Given data:
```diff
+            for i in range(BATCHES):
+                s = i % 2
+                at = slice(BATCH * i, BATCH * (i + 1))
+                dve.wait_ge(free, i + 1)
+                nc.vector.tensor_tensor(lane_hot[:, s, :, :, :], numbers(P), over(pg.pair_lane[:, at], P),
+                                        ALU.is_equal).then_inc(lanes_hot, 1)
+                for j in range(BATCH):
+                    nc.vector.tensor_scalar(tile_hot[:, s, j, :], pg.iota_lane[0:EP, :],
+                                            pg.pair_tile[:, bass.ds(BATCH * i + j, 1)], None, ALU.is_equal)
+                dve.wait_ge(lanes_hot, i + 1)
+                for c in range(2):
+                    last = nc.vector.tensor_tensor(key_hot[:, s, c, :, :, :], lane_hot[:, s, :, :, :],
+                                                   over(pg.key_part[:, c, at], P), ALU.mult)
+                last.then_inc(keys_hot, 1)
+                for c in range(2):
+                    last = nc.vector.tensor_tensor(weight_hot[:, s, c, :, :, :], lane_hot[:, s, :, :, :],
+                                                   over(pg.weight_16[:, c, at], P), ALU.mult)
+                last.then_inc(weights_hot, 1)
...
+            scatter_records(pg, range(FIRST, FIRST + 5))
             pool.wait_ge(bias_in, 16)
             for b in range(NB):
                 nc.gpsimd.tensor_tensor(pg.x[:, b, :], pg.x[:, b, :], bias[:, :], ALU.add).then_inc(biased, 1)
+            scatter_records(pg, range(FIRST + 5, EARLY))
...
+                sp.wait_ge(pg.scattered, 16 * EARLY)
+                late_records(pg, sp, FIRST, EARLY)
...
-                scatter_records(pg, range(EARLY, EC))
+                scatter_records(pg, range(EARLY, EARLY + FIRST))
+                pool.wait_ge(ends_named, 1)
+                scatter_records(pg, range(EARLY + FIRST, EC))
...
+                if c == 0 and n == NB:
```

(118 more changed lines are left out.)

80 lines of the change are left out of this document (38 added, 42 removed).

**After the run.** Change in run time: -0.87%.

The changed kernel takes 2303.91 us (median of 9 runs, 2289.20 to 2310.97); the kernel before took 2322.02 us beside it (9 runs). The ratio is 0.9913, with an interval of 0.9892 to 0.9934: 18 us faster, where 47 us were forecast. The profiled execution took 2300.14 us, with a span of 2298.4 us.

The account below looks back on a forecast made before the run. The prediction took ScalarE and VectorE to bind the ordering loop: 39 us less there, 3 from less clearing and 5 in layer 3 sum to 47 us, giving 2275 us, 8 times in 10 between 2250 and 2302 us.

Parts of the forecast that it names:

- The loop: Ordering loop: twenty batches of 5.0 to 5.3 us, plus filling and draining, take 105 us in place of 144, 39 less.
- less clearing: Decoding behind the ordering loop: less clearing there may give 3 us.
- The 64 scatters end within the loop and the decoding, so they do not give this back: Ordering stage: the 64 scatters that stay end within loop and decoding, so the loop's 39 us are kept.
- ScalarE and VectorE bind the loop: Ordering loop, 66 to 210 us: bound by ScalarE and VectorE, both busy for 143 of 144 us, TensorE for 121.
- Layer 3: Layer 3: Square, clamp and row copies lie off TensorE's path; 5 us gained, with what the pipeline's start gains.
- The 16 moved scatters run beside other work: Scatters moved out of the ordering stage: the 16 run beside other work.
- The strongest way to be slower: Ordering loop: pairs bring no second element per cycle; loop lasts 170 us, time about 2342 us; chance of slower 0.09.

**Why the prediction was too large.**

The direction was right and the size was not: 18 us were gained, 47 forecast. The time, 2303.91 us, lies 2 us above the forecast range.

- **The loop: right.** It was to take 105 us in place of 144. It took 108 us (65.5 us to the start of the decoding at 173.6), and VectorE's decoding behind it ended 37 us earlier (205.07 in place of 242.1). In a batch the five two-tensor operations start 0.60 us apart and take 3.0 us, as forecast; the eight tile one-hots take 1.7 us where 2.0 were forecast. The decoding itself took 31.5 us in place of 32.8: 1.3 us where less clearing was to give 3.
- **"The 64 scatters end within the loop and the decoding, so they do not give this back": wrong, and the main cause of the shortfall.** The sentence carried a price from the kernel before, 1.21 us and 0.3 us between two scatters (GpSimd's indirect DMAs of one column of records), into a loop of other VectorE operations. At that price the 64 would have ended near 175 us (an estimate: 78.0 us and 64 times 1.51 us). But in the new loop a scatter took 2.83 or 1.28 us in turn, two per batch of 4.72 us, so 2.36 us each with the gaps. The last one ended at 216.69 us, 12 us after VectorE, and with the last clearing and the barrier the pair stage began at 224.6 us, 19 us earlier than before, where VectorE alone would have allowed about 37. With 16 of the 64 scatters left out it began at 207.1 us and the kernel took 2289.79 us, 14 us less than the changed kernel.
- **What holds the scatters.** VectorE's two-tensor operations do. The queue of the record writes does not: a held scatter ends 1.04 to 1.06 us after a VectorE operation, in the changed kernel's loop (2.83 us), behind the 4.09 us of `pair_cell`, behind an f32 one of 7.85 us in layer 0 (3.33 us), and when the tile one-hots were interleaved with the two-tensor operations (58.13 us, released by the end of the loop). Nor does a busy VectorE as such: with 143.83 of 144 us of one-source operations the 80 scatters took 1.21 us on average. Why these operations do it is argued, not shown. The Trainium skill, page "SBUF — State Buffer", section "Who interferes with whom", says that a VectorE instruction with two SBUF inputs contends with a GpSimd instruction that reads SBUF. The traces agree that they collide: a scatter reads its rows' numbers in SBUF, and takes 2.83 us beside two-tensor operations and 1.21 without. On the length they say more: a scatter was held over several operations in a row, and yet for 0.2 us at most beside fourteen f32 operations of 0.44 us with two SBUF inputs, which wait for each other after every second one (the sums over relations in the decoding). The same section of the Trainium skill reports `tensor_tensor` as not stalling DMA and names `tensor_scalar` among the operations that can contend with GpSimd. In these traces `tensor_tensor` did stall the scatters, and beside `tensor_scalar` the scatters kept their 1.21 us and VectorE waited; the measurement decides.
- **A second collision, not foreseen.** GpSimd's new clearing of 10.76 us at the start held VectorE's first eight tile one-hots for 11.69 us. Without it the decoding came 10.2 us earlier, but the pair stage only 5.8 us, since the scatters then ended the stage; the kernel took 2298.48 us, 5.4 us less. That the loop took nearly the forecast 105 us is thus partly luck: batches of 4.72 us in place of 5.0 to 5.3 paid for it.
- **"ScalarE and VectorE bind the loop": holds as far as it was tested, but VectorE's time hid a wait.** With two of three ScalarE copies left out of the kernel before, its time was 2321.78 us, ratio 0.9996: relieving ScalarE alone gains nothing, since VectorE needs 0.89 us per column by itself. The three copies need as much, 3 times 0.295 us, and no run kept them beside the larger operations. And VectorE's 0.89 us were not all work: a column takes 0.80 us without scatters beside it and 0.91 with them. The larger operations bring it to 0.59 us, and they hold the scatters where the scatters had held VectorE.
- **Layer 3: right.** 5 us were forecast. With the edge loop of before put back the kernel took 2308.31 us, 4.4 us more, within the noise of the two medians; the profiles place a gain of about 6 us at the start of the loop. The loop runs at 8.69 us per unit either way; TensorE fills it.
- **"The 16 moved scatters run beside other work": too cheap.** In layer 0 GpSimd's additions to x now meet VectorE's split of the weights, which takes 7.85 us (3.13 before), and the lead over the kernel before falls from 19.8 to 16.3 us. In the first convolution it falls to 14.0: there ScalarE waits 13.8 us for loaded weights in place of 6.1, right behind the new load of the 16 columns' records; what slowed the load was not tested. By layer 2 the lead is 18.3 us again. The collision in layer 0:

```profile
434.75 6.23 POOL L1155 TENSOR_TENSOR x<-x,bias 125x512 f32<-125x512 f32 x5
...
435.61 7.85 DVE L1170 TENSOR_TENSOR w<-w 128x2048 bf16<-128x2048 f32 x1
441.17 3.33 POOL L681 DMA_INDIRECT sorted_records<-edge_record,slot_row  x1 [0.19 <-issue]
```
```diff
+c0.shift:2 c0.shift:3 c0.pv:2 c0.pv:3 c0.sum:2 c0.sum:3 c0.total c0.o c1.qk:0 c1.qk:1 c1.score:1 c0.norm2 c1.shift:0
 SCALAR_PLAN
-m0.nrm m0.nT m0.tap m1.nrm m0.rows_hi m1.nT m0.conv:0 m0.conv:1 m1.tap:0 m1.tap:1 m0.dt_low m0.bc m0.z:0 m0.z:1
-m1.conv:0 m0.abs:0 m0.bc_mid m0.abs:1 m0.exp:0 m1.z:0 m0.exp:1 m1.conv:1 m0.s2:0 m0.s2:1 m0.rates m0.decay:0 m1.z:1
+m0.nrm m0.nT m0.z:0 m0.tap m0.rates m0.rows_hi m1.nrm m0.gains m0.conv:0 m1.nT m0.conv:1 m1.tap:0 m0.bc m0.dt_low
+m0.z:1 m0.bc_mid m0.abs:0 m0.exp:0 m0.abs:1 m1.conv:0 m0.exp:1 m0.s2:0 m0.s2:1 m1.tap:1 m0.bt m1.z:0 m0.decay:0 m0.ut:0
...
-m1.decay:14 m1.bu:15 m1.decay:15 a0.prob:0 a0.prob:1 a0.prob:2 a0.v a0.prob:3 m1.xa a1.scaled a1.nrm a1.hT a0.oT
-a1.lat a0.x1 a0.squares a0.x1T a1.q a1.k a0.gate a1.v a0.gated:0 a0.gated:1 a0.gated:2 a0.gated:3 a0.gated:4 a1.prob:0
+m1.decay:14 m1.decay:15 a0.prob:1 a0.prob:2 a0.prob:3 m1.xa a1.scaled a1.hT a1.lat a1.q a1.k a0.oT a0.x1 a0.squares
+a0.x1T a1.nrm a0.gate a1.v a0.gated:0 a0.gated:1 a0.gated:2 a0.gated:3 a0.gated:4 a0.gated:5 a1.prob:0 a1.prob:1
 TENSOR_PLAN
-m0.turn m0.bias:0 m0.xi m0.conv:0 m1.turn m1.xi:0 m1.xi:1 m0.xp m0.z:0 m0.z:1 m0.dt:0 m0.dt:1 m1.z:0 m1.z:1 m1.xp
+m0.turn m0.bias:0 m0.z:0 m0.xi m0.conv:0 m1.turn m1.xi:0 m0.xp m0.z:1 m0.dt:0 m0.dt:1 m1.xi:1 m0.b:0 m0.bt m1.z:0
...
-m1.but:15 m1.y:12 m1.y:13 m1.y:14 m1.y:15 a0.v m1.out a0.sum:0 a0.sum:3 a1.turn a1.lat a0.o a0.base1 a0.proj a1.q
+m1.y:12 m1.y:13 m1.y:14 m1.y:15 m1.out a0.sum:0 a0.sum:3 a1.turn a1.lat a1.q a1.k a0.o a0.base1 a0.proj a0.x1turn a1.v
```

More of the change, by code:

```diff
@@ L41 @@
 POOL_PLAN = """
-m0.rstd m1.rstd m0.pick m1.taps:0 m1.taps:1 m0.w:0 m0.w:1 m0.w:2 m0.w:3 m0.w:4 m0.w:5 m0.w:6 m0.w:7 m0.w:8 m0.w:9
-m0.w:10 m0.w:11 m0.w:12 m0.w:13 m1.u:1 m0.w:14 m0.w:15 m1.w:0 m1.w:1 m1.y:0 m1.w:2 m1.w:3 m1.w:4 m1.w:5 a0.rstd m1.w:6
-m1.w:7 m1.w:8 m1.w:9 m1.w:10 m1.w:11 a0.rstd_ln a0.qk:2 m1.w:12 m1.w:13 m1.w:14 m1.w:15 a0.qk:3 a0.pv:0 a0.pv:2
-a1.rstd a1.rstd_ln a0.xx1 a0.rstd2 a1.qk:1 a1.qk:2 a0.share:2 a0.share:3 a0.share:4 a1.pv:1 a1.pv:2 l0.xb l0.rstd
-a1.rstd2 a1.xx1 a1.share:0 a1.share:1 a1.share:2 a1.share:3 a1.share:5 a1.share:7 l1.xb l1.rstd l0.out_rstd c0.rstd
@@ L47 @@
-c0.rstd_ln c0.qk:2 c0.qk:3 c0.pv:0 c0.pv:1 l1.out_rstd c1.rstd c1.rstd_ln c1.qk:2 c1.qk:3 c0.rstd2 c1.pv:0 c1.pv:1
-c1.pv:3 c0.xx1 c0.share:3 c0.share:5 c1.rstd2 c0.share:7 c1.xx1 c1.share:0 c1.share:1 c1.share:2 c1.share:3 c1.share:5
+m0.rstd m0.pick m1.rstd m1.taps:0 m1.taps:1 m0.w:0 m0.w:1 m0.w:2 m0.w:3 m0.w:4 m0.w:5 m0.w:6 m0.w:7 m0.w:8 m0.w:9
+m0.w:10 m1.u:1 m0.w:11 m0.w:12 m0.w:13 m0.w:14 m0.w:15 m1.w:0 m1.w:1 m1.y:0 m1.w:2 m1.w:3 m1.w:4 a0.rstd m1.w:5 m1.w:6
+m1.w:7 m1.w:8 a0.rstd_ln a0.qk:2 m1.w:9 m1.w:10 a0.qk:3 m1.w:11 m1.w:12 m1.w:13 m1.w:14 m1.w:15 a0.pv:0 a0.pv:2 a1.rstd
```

What you have to do: Lines containing the word "gained" are to be located in the entries and copied.

Answer section:
- Layer 3: Layer 3: Square, clamp and row copies lie off TensorE's path; 5 us gained, with what the pipeline's start gains.
The direction was right and the size was not: 18 us were gained, 47 forecast. The time, 2303.91 us, lies 2 us above the forecast range.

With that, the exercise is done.